The reciprocal of a linear function and a quadratic function have the same horizontal asymptote.what is its equation?

You talk about two functions, yet ask about "its" equation.

Better clarify just what it is you want.

this is the question my teacher ask for me to do it.... help me someone

To find the equation of a reciprocal function, we need to know the equations of the original linear and quadratic functions. Let's assume the linear function is y = mx + b and the quadratic function is y = ax^2 + bx + c.

The reciprocal of a function is found by taking the reciprocal of the dependent variable (y). So, the reciprocal of y = mx + b is 1/(mx + b), and the reciprocal of y = ax^2 + bx + c is 1/(ax^2 + bx + c).

For these two reciprocals to have the same horizontal asymptote, the degrees of the numerator and denominator must be the same. Since the numerator is always 1, the denominator must also have a degree of 1.

Therefore, to find the equation, we need to set the degree of the denominator to 1 for both functions. Since the linear function already has a degree of 1, we only need to make the quadratic function have a degree of 1.

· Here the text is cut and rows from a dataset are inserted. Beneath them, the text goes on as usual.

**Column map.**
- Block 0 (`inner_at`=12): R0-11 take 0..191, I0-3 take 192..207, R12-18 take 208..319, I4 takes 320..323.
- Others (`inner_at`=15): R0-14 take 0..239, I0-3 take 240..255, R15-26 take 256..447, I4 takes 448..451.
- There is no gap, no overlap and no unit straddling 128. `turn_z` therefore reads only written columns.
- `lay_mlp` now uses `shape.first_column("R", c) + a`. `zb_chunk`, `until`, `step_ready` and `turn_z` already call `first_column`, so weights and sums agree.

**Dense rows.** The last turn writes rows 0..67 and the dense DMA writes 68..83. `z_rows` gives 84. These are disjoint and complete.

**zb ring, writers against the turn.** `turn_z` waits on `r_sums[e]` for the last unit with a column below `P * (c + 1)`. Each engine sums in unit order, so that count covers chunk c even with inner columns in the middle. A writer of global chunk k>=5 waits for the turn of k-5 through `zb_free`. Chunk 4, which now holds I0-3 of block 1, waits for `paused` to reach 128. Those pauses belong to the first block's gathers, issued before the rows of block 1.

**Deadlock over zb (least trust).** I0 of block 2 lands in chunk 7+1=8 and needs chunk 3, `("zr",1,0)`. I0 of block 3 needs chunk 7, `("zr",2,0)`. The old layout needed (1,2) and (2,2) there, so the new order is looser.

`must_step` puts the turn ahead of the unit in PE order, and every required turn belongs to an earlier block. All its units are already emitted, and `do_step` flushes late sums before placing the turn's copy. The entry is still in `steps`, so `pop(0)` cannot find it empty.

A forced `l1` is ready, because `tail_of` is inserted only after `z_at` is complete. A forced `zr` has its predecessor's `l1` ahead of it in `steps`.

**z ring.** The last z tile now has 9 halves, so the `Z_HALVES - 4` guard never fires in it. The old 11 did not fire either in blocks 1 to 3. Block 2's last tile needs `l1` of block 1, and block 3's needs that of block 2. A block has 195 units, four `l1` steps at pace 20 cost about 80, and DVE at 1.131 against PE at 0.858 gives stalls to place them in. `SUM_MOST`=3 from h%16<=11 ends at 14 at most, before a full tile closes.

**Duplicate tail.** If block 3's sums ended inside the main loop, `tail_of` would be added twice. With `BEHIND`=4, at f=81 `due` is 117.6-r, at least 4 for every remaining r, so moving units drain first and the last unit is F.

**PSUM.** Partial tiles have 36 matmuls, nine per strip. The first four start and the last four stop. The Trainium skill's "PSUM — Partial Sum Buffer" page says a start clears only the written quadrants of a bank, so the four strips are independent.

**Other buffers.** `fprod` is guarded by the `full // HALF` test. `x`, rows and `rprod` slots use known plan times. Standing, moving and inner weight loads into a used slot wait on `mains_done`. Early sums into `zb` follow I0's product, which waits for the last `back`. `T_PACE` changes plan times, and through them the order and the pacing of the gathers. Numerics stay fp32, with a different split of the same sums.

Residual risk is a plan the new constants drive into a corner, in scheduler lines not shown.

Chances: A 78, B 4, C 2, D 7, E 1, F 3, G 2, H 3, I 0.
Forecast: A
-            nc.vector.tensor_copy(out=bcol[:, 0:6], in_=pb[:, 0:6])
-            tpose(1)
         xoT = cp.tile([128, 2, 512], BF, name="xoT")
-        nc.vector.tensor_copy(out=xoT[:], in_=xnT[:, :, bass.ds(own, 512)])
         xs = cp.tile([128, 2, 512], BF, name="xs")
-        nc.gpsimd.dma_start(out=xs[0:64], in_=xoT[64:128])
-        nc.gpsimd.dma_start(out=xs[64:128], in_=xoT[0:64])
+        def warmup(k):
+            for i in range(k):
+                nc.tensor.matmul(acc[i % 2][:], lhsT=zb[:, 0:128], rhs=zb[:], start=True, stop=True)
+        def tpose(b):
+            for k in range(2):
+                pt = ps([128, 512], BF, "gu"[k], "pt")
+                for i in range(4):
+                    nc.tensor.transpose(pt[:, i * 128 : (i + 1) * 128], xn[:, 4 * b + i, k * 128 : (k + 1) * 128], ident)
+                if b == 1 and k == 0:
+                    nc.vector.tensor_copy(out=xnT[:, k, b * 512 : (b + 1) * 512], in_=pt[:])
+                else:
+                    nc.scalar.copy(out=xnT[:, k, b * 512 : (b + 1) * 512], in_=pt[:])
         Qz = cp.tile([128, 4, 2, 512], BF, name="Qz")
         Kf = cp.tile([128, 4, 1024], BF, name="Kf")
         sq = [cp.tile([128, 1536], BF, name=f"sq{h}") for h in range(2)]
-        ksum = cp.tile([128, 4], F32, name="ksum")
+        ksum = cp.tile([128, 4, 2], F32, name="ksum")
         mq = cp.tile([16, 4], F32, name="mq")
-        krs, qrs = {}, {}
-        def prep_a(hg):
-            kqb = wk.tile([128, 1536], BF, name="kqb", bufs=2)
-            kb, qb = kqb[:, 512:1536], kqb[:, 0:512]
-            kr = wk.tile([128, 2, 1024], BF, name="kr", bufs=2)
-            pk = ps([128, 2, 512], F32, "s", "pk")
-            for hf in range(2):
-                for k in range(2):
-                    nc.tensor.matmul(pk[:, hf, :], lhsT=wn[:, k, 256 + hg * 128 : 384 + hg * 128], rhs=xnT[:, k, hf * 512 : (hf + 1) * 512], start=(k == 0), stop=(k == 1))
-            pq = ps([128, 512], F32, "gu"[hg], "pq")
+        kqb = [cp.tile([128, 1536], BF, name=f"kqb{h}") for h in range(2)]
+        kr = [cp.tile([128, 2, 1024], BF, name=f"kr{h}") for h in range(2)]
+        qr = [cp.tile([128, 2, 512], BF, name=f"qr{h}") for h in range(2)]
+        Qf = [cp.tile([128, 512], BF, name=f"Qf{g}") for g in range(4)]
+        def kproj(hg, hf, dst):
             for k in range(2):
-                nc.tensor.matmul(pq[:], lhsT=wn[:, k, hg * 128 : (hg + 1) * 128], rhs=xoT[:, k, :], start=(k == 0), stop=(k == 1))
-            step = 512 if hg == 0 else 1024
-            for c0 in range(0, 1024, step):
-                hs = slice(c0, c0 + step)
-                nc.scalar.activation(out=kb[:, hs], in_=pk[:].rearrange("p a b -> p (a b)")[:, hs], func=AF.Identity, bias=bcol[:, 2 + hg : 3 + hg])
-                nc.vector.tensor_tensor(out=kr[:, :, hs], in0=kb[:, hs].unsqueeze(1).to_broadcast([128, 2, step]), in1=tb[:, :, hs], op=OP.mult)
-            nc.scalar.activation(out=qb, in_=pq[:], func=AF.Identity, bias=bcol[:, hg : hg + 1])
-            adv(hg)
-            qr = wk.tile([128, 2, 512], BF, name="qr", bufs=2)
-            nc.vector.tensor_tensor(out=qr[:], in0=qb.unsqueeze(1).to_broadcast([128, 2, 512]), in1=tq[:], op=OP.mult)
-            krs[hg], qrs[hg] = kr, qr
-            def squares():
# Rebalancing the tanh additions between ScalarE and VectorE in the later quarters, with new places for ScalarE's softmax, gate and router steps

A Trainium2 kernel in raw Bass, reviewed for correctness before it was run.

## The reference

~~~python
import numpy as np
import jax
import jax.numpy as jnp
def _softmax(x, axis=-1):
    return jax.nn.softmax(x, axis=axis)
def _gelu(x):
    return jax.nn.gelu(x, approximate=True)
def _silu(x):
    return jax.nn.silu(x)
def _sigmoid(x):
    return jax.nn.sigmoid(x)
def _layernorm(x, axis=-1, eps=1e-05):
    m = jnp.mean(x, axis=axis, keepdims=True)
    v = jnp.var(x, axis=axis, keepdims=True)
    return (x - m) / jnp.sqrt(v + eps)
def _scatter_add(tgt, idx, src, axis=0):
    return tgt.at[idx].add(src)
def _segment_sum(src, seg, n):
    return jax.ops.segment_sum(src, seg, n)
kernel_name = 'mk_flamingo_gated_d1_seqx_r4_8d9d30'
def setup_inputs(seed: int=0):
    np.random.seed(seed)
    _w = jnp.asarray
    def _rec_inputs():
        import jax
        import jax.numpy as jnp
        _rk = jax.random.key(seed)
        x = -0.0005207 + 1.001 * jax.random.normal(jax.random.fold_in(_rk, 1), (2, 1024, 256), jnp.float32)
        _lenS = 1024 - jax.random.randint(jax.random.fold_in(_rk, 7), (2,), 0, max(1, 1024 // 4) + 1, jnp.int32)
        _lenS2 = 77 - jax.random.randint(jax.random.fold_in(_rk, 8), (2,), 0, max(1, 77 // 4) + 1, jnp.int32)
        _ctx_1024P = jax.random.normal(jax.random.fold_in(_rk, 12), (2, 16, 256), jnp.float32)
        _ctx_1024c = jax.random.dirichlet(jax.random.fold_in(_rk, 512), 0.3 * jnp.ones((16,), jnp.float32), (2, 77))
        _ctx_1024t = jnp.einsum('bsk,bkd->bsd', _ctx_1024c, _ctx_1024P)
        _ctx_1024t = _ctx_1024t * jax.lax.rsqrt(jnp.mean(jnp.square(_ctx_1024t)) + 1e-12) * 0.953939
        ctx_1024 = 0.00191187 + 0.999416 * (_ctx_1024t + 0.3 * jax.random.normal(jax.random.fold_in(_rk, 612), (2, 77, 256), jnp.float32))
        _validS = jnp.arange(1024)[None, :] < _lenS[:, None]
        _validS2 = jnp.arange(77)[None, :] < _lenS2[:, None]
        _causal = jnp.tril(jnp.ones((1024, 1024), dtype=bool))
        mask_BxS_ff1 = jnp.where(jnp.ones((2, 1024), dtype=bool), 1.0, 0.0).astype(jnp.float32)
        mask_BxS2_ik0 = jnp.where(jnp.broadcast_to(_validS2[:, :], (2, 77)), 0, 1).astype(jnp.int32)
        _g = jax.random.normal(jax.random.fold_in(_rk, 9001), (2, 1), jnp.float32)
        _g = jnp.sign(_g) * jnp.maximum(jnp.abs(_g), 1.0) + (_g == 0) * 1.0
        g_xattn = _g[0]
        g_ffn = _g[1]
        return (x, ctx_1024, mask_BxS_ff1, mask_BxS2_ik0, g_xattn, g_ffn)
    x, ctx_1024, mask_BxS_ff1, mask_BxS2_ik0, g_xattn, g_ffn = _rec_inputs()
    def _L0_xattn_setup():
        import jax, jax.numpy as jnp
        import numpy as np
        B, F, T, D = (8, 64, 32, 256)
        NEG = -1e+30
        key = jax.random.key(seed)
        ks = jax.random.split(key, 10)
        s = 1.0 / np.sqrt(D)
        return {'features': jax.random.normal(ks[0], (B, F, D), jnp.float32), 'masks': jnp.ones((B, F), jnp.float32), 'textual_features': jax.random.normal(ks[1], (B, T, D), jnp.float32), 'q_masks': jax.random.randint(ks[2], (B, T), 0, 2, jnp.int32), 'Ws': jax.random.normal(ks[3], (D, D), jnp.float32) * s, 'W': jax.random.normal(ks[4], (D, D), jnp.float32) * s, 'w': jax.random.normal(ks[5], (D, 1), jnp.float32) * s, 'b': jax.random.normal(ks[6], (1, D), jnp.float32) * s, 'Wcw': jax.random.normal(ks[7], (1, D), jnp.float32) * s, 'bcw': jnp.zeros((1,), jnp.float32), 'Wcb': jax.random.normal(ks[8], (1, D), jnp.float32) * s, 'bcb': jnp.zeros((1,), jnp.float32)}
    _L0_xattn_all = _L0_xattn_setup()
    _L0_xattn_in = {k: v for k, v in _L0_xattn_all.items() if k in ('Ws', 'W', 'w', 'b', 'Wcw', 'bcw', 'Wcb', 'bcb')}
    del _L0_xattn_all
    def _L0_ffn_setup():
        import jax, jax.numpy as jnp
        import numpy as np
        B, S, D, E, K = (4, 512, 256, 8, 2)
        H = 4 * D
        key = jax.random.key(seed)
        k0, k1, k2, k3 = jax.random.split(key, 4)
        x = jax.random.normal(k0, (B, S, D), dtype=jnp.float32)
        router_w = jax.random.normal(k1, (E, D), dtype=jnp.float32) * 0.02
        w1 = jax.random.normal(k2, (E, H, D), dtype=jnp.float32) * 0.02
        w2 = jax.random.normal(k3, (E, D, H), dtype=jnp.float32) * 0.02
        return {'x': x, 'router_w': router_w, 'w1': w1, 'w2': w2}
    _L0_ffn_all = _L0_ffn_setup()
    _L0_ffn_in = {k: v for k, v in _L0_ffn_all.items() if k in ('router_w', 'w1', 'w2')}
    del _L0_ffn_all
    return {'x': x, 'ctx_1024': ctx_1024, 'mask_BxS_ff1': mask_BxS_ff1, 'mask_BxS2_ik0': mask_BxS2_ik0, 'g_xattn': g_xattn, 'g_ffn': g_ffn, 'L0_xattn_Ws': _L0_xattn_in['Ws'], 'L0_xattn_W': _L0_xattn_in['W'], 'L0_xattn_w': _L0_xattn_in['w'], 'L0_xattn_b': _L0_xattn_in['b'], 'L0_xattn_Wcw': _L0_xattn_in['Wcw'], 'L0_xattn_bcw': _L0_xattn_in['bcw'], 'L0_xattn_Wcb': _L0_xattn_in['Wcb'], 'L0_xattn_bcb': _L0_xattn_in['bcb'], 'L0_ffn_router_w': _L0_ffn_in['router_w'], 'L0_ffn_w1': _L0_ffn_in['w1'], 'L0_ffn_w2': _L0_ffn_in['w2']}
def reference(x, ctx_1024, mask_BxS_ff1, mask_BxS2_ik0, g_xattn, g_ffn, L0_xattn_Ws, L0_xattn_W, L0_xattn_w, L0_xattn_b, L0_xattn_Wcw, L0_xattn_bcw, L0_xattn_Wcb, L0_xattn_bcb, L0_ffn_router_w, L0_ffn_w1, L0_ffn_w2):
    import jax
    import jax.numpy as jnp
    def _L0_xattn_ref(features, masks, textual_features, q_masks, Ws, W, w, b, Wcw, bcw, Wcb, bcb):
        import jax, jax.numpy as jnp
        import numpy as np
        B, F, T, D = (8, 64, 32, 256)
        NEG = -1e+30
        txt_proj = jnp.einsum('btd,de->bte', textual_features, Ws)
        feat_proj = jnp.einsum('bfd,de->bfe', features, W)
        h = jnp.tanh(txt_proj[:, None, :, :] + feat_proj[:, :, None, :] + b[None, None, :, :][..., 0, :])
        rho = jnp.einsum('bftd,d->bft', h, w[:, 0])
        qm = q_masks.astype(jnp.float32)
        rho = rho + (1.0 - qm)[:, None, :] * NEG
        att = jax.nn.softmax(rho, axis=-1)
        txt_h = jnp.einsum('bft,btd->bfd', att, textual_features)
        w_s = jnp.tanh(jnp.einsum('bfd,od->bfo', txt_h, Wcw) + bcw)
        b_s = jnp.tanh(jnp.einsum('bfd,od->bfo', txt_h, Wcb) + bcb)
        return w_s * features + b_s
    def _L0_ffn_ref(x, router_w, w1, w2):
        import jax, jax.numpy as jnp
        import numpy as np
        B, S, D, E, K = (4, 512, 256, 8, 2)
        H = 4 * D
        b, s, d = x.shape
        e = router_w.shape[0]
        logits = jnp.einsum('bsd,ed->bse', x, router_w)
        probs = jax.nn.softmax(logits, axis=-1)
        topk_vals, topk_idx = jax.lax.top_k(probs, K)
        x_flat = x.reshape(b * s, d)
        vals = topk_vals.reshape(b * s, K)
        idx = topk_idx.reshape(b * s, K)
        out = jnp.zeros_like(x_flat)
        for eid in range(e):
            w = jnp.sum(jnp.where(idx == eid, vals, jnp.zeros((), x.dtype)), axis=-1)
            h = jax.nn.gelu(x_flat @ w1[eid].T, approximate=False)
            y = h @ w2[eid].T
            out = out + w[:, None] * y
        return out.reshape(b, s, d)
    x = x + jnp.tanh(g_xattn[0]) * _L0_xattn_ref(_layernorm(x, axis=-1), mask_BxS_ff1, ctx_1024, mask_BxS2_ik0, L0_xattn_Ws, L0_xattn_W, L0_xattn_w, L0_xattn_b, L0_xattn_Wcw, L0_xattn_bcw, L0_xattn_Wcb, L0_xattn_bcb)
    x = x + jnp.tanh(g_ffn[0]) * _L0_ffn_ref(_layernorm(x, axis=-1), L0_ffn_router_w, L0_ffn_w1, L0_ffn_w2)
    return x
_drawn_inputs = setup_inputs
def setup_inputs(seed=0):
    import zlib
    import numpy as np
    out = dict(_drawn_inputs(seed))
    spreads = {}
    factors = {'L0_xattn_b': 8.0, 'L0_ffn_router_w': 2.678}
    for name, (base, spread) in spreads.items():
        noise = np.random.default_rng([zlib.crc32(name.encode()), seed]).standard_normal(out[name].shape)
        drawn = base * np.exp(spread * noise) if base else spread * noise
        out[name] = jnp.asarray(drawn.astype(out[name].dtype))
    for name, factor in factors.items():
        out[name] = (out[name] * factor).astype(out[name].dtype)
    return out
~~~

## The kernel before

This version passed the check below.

We can achieve this by factoring out an x from the quadratic equation. Suppose the quadratic function can be factored as y = a(x - r)(x - s), where r and s are the roots of the quadratic equation.

Now, the equation becomes y = a(x - r)(x - s), and the reciprocal is 1/(a(x - r)(x - s)).

To have the same horizontal asymptote, the factor a(x - r)(x - s) should not have any x-term(s) with a higher degree. Therefore, for the quadratic equation to have a degree of 1, the roots r and s must be the same, representing a single repeated root.

By setting r = s, we can rewrite the equation as y = a(x - r)^2.

Now, the reciprocal becomes 1/(a(x - r)^2), which has a horizontal asymptote at y = 0.

Therefore, the equation of the reciprocal function with the same horizontal asymptote is 1/(a(x - r)^2).